> **Exercise data**
————

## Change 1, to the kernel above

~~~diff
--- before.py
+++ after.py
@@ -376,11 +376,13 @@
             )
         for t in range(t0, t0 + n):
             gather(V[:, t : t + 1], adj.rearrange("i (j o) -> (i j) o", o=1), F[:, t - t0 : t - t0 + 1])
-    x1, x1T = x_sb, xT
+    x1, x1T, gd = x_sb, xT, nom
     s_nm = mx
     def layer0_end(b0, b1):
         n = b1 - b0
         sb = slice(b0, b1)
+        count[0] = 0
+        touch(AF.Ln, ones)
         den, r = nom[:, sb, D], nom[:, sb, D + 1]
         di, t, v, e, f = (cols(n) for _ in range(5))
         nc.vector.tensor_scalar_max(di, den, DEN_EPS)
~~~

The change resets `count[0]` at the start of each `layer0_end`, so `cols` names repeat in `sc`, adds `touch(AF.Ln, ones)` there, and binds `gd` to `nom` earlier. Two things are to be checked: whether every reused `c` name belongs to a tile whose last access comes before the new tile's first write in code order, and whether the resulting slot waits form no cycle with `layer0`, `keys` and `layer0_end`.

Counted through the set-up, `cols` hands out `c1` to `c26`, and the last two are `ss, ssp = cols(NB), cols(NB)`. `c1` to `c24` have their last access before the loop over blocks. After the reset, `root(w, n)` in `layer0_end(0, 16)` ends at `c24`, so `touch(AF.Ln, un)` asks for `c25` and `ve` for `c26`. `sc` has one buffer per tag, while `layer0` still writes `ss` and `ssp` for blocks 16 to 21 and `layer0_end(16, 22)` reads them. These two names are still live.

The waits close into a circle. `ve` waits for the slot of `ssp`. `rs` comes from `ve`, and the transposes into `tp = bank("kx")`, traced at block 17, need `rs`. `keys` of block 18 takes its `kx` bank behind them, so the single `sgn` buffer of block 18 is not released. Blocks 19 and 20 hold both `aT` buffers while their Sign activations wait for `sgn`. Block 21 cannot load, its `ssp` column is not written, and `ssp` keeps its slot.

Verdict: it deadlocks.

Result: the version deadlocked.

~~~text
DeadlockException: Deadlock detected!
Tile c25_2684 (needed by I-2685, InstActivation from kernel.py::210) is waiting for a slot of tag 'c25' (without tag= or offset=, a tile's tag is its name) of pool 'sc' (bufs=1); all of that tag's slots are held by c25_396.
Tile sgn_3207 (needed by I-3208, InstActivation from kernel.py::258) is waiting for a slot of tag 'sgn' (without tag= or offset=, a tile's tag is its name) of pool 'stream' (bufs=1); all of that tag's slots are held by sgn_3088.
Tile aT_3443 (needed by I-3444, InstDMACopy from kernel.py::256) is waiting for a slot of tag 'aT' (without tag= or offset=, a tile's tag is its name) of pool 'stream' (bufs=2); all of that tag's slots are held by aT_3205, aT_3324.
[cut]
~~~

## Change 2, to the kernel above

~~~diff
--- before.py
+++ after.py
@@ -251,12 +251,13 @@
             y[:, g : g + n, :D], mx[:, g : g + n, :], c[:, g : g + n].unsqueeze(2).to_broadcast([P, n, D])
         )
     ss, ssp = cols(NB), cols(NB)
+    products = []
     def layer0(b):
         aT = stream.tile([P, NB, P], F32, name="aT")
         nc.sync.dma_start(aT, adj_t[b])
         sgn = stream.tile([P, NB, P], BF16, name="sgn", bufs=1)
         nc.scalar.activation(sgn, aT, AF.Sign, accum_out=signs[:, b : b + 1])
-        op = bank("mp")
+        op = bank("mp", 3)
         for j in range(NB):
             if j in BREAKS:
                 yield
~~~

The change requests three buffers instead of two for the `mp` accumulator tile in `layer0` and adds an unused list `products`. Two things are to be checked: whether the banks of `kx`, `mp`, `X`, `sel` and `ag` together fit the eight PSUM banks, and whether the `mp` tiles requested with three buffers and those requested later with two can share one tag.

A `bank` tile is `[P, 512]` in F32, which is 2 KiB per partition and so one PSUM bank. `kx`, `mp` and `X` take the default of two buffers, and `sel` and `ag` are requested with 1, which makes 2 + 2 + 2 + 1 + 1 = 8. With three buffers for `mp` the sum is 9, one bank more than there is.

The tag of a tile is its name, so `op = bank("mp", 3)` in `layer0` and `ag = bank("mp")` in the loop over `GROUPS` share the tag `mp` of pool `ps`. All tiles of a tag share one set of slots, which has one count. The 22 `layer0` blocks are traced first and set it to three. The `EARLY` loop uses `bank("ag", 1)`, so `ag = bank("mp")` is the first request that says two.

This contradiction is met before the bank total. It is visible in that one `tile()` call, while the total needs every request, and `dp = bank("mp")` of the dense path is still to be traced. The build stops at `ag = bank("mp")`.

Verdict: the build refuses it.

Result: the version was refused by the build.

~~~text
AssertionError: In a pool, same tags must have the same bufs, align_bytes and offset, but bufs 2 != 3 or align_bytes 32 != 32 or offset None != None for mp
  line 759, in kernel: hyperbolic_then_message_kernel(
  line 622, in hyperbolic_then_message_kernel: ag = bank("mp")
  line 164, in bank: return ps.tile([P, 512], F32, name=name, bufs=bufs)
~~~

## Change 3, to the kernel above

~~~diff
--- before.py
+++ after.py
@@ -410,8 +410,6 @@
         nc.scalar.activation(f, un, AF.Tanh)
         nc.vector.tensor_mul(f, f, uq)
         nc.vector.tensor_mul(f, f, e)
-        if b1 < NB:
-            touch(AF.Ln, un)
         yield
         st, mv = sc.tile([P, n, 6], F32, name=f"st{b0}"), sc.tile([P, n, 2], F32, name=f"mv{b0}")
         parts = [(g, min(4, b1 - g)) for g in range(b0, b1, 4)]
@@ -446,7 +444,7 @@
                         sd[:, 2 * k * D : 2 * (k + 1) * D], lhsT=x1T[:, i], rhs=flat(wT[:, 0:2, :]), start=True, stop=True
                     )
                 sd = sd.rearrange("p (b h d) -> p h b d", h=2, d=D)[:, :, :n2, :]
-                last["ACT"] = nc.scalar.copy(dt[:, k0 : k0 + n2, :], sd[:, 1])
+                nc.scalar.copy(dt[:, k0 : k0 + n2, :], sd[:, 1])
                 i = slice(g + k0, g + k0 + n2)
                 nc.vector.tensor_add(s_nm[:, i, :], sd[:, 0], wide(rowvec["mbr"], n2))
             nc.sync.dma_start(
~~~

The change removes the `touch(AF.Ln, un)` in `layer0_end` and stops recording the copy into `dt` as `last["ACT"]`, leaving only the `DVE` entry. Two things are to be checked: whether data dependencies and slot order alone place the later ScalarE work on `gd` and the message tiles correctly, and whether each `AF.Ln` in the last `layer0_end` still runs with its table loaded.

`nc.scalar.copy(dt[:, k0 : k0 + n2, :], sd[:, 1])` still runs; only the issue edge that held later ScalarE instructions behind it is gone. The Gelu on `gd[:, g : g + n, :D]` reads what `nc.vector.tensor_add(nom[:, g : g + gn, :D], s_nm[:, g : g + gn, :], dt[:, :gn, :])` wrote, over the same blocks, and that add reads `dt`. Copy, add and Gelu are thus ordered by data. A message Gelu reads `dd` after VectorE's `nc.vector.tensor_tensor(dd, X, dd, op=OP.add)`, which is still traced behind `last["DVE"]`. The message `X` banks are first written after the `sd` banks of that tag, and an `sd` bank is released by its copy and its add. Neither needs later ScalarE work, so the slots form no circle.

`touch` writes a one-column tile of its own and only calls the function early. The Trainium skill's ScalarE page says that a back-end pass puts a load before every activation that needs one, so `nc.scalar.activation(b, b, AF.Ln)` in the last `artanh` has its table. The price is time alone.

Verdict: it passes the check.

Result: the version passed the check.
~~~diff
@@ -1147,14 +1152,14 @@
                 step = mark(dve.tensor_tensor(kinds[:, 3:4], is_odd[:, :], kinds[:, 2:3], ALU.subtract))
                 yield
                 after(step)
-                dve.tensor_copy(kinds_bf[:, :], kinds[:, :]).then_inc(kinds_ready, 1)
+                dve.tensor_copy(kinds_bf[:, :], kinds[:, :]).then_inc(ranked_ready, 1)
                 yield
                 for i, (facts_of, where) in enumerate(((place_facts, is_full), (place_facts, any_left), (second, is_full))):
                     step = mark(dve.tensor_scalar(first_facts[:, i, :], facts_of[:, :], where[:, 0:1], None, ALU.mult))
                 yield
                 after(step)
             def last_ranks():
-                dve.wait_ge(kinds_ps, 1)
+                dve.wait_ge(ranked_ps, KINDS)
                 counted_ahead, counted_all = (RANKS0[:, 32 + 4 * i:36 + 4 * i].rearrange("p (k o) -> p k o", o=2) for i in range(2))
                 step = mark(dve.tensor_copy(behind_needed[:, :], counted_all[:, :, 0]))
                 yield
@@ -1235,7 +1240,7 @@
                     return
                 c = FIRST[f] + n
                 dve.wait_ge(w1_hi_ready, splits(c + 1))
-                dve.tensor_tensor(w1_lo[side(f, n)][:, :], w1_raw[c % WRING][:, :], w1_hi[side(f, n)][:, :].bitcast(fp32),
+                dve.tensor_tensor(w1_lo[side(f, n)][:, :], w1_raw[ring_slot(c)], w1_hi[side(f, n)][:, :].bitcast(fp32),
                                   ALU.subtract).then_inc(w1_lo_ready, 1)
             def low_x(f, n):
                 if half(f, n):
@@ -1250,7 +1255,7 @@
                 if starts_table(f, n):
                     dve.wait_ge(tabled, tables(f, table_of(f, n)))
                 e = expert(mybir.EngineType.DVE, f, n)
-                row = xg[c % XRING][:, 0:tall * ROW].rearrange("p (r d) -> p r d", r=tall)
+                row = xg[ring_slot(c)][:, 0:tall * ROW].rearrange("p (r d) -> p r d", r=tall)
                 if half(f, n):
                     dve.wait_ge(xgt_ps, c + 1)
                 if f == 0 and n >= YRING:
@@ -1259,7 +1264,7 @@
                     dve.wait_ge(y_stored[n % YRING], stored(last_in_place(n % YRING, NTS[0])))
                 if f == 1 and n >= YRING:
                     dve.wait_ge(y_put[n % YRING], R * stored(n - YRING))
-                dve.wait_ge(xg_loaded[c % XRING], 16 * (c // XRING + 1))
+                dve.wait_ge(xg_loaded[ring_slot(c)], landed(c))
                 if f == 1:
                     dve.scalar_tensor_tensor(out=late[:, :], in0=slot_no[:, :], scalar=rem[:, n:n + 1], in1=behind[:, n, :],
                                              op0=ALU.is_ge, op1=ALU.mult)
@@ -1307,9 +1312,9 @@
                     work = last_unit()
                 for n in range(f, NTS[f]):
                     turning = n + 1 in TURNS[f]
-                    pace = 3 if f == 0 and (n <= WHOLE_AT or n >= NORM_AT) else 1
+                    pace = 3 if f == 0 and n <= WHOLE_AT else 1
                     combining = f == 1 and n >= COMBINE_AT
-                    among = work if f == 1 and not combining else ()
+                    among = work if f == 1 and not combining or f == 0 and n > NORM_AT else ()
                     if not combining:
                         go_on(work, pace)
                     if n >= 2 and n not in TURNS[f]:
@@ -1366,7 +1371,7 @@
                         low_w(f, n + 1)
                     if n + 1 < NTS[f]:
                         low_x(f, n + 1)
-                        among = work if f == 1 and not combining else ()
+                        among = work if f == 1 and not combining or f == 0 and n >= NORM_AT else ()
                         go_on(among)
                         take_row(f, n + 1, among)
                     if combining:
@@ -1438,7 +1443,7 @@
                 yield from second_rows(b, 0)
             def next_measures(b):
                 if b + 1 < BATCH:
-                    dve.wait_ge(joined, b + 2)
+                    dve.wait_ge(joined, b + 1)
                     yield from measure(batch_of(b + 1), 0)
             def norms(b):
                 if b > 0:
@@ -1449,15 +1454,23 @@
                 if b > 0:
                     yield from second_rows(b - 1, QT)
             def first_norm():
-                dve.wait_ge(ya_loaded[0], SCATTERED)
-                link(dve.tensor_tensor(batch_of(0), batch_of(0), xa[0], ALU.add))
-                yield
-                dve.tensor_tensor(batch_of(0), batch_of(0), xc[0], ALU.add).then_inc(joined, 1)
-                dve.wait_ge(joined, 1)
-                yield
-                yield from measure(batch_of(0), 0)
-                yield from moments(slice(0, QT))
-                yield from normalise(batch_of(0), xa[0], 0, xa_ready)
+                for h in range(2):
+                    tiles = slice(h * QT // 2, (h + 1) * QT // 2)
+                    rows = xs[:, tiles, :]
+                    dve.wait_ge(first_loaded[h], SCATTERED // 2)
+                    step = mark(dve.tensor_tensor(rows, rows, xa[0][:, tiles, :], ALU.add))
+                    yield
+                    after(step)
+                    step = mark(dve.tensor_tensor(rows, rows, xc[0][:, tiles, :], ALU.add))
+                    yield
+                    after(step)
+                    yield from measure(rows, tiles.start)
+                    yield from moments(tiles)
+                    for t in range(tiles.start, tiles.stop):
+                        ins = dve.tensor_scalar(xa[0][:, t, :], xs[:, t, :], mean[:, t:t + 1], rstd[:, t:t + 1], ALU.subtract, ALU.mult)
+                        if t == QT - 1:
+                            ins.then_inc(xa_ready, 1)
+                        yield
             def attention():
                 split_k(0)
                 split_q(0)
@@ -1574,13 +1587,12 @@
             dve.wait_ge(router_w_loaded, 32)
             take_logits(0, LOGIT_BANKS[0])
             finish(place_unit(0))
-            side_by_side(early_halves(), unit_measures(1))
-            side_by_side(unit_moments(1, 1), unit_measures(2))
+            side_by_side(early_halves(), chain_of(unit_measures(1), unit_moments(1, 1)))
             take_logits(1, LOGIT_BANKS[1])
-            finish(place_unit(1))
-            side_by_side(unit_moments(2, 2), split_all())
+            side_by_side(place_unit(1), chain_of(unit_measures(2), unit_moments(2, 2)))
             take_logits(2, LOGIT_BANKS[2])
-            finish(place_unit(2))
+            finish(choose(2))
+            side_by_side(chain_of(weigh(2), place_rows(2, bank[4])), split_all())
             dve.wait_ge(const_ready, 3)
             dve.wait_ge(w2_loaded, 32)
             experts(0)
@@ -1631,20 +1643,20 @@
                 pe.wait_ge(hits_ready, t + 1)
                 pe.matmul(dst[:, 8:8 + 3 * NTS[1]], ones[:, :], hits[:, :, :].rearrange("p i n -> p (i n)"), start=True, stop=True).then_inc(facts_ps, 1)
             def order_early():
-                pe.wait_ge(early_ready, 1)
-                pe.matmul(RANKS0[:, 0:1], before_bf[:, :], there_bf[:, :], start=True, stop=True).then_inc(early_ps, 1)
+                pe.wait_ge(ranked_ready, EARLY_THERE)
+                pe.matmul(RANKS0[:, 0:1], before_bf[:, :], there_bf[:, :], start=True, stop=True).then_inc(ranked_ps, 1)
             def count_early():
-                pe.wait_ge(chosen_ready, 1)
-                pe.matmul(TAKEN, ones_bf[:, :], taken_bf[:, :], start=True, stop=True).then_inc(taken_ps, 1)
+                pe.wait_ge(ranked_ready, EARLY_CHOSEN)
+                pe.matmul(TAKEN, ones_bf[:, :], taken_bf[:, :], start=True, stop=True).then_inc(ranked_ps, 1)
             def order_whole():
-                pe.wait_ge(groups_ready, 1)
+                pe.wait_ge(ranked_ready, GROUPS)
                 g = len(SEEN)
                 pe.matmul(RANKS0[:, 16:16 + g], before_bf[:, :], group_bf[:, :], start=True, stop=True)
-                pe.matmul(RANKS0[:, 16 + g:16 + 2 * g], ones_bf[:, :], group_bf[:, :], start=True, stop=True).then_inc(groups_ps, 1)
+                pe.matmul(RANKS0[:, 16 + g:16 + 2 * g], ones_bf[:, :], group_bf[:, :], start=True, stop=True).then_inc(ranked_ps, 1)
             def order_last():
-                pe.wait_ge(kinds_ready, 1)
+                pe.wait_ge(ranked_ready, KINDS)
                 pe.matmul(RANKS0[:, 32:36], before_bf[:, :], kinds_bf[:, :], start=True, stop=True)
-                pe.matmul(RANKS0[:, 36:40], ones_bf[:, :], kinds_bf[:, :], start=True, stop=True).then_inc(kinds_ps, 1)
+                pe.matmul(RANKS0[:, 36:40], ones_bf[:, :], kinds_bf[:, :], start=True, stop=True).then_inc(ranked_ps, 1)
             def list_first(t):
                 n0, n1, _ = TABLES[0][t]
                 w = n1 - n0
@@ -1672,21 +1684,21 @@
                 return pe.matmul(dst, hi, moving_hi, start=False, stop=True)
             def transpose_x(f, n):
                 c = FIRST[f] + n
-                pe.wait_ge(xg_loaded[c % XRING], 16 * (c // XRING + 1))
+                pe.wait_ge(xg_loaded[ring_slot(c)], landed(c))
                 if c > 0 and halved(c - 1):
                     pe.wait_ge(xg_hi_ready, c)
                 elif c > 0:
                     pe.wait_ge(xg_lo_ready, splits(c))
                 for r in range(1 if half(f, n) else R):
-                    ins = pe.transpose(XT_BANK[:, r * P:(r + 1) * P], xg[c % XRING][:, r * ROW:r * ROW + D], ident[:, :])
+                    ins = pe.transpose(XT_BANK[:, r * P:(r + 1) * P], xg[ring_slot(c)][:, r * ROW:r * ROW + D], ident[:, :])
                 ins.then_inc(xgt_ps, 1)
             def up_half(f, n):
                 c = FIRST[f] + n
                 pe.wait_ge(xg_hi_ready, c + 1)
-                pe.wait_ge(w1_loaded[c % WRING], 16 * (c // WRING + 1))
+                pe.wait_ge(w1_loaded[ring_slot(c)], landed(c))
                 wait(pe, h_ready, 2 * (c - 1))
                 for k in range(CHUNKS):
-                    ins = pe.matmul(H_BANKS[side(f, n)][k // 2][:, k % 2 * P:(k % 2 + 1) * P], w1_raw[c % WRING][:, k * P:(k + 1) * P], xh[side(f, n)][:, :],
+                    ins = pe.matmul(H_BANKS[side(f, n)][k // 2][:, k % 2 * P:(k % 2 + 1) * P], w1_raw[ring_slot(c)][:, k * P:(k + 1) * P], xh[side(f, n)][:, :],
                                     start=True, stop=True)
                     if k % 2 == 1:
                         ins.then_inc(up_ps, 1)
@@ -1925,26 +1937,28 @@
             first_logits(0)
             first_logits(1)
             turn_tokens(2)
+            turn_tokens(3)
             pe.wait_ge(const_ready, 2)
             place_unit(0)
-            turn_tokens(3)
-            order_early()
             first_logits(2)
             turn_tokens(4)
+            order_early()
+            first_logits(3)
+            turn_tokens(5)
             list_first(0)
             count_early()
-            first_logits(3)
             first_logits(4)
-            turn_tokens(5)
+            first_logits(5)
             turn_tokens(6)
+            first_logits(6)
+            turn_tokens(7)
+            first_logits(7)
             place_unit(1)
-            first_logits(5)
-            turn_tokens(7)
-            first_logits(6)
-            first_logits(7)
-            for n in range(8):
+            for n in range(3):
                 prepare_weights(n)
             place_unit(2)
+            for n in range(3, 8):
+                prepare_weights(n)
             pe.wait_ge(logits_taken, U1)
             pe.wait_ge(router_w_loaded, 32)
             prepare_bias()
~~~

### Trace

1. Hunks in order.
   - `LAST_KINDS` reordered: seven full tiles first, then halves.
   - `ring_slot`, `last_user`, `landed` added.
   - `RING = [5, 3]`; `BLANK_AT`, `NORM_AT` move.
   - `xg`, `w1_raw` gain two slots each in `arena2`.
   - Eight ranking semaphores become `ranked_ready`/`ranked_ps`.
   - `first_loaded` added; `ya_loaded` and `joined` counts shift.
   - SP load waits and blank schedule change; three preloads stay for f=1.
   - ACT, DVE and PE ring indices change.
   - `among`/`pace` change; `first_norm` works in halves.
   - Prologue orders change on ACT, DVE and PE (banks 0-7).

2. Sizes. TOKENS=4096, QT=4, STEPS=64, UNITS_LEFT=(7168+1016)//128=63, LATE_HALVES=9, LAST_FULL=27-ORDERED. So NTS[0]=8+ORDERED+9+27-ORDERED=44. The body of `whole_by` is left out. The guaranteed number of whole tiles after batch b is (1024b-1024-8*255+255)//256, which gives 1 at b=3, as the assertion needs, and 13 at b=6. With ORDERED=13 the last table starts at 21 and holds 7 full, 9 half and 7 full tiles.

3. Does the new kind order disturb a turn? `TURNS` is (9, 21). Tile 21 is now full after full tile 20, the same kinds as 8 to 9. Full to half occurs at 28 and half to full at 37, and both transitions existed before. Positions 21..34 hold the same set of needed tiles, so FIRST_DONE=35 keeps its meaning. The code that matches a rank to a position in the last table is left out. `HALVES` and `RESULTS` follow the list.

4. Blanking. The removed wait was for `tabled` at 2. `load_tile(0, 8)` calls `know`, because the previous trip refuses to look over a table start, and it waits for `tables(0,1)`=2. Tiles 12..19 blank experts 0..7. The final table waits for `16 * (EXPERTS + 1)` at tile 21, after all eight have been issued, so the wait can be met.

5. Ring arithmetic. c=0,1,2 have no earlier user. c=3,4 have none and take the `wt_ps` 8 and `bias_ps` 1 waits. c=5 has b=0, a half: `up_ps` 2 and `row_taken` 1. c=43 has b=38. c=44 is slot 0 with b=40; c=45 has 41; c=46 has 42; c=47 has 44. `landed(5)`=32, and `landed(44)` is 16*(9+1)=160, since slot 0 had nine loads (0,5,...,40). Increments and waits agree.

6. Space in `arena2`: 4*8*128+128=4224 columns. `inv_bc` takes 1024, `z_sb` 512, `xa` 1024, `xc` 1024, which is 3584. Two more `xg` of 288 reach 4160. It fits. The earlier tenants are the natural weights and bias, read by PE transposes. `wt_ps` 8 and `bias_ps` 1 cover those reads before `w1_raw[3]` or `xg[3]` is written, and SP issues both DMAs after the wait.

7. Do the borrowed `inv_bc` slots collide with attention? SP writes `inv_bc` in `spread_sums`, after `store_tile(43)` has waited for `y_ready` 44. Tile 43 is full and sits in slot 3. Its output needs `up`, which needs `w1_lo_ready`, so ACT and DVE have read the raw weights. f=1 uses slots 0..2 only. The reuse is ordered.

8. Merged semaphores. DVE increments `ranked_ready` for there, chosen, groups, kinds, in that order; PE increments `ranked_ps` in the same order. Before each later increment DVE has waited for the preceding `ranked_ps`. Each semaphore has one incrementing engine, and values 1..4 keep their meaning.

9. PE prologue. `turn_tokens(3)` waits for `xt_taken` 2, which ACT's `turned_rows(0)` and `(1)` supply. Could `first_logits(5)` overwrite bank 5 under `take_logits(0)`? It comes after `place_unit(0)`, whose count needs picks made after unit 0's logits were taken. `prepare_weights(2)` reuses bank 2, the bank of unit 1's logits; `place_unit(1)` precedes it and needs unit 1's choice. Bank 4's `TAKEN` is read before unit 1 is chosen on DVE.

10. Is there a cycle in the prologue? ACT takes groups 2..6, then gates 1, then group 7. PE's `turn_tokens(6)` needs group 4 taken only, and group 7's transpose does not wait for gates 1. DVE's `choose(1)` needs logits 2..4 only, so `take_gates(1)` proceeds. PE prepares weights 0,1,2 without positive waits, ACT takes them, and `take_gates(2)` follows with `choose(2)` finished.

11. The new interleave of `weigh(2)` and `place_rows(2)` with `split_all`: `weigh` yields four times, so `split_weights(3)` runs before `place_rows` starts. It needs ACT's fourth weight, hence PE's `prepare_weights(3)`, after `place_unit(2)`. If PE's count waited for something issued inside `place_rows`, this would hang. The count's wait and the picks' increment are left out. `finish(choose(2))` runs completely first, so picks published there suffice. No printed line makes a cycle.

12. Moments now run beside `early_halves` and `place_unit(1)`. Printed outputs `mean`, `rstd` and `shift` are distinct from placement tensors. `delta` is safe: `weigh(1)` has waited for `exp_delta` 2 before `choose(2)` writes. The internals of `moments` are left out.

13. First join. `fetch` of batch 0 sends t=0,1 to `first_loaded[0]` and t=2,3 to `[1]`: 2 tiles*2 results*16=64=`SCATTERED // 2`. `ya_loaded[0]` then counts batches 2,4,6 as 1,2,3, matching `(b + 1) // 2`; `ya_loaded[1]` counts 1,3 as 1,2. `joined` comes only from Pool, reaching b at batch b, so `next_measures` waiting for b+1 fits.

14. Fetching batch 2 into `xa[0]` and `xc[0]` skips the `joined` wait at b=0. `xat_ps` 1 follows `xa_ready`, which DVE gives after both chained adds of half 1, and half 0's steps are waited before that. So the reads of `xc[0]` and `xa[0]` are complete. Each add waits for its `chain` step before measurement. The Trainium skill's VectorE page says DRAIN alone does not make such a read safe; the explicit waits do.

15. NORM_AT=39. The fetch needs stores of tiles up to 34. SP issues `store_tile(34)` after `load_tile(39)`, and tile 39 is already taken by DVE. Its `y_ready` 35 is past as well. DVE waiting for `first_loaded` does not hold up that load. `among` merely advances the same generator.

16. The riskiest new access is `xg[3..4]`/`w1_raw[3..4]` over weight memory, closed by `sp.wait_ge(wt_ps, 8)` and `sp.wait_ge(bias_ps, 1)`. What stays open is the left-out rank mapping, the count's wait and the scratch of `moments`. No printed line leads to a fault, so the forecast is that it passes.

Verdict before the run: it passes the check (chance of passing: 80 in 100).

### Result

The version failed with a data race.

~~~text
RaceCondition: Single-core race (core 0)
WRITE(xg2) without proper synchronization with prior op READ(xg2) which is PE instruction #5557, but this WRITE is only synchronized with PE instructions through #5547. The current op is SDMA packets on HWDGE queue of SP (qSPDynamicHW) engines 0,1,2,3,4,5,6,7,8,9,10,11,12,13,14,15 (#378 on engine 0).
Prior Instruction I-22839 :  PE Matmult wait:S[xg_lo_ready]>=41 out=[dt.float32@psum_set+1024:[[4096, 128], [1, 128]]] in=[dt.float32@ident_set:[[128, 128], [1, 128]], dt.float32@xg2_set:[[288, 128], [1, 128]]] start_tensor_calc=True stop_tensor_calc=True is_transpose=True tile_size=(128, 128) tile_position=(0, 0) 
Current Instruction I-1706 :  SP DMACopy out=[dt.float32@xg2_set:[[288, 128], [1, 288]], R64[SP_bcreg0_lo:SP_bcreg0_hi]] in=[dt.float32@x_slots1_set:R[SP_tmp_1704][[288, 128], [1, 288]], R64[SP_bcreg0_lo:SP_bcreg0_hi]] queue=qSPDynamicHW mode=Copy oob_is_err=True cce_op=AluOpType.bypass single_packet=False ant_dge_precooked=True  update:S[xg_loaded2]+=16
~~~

————

> **Problem description**
Wherever the string "semaphores" appears in the data above, copy the line it sits in.

> **Written reply**
   - Eight ranking semaphores become `ranked_ready`/`ranked_ps`.
8. Merged semaphores. DVE increments `ranked_ready` for there, chosen, groups, kinds, in that order; PE increments `ranked_ps` in the same order. Before each later increment DVE has waited for the preceding `ranked_ps`. Each semaphore has one incrementing engine, and values 1..4 keep their meaning.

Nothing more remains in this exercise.